Destructive interference Two waves can also add up to make a smaller wave. When two or more waves add up to make a smaller amplitude wave, destructive interference has occurred. If the amplitudes are exactly matched, there can be total destructive interference.

Standing waves Standing waves occur when a wave and its reflection interfere constructively. To make a standing wave, continuously launch wave pulses by shaking one end of a spring. If the rhythm is just right, each new pulse adds constructively to the reflection of the previous pulse.
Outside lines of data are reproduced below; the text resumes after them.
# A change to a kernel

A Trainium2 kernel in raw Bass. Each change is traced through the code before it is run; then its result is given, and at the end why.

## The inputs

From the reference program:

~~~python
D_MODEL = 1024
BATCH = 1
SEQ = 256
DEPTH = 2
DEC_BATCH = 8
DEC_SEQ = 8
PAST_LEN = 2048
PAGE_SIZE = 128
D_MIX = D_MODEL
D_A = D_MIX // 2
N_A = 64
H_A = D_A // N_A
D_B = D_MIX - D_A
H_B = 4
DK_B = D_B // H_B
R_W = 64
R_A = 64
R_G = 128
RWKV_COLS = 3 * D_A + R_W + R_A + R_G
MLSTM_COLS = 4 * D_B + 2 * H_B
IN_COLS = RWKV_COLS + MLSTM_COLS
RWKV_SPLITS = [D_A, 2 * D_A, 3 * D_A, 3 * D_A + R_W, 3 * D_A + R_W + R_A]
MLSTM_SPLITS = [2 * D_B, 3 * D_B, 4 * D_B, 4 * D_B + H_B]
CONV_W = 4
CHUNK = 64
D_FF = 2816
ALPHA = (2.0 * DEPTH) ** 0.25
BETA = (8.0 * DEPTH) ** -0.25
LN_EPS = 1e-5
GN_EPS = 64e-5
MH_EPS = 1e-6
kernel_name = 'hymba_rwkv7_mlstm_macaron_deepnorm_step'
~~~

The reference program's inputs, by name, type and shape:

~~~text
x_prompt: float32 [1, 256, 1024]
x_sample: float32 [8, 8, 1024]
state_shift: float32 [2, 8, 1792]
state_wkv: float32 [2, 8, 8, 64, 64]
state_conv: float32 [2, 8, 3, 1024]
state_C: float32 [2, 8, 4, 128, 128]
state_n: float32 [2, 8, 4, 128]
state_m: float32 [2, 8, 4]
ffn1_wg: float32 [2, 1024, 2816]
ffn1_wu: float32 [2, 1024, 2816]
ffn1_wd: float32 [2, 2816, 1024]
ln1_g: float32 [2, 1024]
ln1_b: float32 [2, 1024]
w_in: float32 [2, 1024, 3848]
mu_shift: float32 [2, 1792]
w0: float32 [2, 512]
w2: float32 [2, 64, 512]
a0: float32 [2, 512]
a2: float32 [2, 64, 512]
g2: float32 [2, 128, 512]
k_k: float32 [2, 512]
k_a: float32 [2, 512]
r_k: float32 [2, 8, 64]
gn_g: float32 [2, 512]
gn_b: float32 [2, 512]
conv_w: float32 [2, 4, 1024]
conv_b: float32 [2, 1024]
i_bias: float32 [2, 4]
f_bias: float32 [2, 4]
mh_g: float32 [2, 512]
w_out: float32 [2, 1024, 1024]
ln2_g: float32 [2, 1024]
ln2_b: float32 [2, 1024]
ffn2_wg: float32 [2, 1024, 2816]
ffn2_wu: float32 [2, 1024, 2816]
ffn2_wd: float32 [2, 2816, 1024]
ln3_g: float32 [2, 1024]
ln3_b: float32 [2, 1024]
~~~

Nodes and antinodes A node is a stationary point where the amplitude stays zero. An antinode is a point of maximum amplitude.

Natural frequencies At different frequencies, different standing wave patterns appear on a vibrating string. The fundamental is also called the first harmonic. The lowest frequency and longest wavelength wave is the fundamental.

Natural frequencies At different frequencies, different standing wave patterns appear on a vibrating string. The lowest frequency and longest wavelength wave is the fundamental. The next higher frequency wave is the second harmonic, at twice the frequency of the fundamental.

Natural frequencies The third harmonic has three times the frequency of the fundamental, and so on. Each harmonic is a vibrating mode of the string. A mode is a characteristic pattern of vibration that occurs at a resonant frequency of the system. The natural frequencies of a system are the frequencies of its resonant modes.

Applications of resonance Technologies such as musical instruments and microwave ovens are systems designed to create resonance at the desired frequencies.